On this occasion, I examine the demand for high density polyethylene (HDPE). The chart below shows the expected demand from developing countries in 2022 with two outcomes for 2023. One is our base and the other is my downside.

Note that China is not included because China is no longer a typical developing economy.

CIHI’s base case scenario for 2023 assumes that this year’s strong growth momentum continues without a negative impact from the food crisis.

My downside is really for demonstration purposes only. I assumed that the percentage drop in demand for South and Central America, the Middle East, Africa and developing Asia that we saw in 2020 – at the height of the pandemic – is repeat in 2023.

The effects would be great. Instead of seeing global developing demand increase by around 800,000 tonnes in 2023, it would contract by 300,000 tonnes. Assuming all other regions grew as in our base case, global growth would be 2% in 2023 rather than our base case of 4%.

According to our base scenario of 2023, demand from developing countries is expected to represent 30% of global demand. Consumption growth in the region is expected to account for 42% of the global total, second only to China at 44%.

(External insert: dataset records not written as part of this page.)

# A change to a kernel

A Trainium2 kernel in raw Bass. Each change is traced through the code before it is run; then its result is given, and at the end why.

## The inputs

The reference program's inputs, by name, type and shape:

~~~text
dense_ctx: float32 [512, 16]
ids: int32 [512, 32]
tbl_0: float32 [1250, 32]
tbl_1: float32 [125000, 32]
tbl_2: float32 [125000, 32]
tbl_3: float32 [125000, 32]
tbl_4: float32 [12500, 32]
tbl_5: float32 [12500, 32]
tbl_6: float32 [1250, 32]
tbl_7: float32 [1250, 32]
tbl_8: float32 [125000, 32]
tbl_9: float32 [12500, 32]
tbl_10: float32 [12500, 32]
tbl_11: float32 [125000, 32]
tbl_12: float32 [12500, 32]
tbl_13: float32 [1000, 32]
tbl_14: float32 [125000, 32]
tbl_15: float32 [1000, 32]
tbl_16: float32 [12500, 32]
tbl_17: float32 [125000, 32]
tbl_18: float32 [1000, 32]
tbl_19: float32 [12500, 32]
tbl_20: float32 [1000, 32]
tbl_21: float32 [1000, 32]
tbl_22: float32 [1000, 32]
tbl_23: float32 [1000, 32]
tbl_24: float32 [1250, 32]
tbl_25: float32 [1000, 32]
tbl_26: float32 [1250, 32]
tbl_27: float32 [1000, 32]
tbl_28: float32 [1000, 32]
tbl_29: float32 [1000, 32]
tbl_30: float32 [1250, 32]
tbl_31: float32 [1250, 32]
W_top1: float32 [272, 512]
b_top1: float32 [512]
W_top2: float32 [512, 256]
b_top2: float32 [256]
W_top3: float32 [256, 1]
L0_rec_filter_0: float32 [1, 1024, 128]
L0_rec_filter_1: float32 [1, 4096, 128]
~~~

Conclusion: why more complex demand management is needed

Previously, it was possible to estimate demand from developing countries by multiples of GDP growth. One could argue about the size of multiples, but, in general, growth has almost always been rapid and the region as a whole has tended to move together.

Not now, as the analysis above shows. Some countries with insufficient financing, a lack of commodity exports and a large part of their population close to the extreme poverty line could be hit hard by the food crisis.

And as we discussed, even middle-income countries like Brazil and Egypt face significant risks. But maybe countries like Malaysia and Indonesia will get away with it next year because they are major commodity exporters.

We should, however, be concerned for some countries in Africa where food security is already low due to climate change and conflict.

What is needed, therefore, are country-by-country assessments of the results of demand for chemicals and polymers in 2023, using our ICIS supply and demand database and with the support of our analysts and consultants.

This granular analysis will help you better allocate sales and production. The right sales and production decisions will, I believe, define success or failure during the multiple crises facing our industry.